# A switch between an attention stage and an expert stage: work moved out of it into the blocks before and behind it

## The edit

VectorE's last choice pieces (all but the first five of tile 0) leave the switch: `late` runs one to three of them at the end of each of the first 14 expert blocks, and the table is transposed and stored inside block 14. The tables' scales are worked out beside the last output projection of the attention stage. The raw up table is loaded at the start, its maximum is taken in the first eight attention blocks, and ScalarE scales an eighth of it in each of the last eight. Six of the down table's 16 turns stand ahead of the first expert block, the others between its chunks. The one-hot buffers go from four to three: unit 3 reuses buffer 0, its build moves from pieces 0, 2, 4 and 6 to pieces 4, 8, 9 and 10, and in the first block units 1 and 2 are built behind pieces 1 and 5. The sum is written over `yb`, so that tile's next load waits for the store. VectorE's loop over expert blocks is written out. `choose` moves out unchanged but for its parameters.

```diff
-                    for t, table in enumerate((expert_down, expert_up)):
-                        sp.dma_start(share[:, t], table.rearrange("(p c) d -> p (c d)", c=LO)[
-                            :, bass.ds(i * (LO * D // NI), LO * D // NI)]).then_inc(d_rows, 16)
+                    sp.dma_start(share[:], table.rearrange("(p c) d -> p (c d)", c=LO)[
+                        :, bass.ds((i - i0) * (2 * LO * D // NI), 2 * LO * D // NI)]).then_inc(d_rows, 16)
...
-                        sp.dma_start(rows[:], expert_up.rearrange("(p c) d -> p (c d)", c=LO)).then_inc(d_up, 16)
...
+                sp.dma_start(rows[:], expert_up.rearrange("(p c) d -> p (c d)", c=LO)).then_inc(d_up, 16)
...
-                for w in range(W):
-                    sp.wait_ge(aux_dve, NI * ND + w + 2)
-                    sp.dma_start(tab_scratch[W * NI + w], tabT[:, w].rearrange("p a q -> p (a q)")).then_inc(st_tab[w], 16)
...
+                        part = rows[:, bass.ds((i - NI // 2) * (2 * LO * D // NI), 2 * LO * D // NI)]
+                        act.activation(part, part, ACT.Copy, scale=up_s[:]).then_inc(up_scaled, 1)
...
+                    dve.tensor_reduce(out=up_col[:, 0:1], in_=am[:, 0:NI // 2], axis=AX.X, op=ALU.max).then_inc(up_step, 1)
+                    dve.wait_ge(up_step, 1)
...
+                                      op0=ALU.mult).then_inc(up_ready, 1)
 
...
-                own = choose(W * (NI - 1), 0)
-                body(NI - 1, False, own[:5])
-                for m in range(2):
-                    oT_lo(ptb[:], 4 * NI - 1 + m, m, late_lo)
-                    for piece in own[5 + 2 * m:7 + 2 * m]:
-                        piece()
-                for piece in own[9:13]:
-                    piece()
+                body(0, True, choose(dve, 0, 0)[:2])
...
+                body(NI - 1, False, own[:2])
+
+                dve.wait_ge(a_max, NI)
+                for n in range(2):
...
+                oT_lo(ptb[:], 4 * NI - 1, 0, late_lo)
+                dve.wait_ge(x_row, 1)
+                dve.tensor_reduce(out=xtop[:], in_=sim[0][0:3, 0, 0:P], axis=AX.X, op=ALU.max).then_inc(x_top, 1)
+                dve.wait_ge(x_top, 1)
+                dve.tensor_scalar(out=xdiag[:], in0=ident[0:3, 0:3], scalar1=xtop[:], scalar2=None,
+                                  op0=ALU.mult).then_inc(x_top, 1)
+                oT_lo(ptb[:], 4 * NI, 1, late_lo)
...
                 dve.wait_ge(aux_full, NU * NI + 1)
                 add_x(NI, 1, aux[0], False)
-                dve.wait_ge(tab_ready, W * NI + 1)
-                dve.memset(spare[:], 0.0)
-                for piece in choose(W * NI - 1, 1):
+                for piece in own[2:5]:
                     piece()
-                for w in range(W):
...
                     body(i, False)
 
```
• • • • •
Work required: Scan the material above. Return every line containing the string "mult".

Solution below:
+                                      op0=ALU.mult).then_inc(up_ready, 1)
+                                  op0=ALU.mult).then_inc(x_top, 1)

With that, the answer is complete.